日本経済の低迷が続いていることで、現在の金融緩和政策がこれからも続いていくことになれば、不動産市場の歪みが増幅されて、国民に各種の負荷がかかることも予想される。ここで重要なことは、当たり前となったようなこの超低金利と金融緩和に踊らされることなく、自分の頭で考えて、今後の判断を誤らないようにすることである。長引く超低金利と金融緩和が不動産市場を歪めることになる、という認識を、常に持っておきたい。ここまで、日本の社会や経済の構造的な変化が、住宅や不動産市場に大きな影響を与えはじめていることを解説してきた。さらにここでは、国民の「意識」がこれまでに比べ大きく変化したことも、不動産市場に確実にさまざまな新しい現象を生み出していることを指摘しておきたい。

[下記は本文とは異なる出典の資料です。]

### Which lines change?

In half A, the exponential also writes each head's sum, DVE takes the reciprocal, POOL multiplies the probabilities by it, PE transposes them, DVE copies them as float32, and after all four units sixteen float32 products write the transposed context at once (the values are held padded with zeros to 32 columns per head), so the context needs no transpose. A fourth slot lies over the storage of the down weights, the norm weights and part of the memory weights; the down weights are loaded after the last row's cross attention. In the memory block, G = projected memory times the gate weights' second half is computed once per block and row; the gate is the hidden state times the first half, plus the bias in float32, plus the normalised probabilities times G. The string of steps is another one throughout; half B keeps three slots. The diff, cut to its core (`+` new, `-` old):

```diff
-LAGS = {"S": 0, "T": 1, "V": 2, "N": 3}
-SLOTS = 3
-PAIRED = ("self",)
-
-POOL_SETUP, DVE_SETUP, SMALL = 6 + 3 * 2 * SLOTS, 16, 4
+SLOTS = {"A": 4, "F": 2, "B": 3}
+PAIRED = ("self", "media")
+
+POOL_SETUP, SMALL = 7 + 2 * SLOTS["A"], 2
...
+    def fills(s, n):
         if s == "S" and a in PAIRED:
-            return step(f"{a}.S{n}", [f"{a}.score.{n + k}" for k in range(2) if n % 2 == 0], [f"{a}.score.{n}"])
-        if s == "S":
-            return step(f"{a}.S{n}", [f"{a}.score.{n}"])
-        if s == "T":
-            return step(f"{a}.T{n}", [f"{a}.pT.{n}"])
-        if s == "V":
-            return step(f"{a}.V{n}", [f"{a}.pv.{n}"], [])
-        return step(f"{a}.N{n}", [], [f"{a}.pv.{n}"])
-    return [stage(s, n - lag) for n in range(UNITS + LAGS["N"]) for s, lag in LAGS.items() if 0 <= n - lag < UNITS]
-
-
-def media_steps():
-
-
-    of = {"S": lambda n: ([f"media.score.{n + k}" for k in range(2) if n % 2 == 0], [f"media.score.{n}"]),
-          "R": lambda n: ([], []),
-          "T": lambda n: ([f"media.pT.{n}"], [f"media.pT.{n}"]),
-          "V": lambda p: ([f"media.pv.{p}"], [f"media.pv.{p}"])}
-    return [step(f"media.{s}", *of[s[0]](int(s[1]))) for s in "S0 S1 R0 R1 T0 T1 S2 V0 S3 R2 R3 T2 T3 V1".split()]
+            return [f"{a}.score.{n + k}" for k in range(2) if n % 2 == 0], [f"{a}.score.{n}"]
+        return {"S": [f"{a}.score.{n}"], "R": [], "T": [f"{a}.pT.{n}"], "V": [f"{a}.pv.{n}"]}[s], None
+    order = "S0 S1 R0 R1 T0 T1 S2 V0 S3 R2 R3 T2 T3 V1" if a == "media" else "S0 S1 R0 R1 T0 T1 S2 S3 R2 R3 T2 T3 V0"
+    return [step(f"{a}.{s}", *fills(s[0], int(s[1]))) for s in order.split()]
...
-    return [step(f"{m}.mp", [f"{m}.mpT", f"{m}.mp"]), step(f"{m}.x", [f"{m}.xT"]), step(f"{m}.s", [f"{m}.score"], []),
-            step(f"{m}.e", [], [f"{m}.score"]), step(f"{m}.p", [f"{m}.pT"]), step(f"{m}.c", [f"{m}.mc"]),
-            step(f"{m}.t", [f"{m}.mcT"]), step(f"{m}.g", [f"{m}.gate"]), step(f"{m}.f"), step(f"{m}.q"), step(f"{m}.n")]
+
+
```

日本経済が高度成長期から低成長、停滞期に移行し、国民の所得が伸びなくなったり、日本人の平均年齢が八〇歳を超え、高齢化が一段と進行していくことで、住宅や不動産に対する考え方や意識に変化が見られるようになった。また、日本だけでなく、世界的な動きが定着しつつある「エコ意識」の高まりが、住宅の設備や改廃にもじわり影響を与えはじめている。最近の若者の「車離れ」もその一つといえる。社会や経済などの構造的変化が起こることで、国民の意識も従来とは異なってきており、その結果、将来への関心が高まり、人生や生活設計を見直す動きが出てきている。その動きが、住宅や不動産市場で、従来とは異なる新しい現象を生み出している。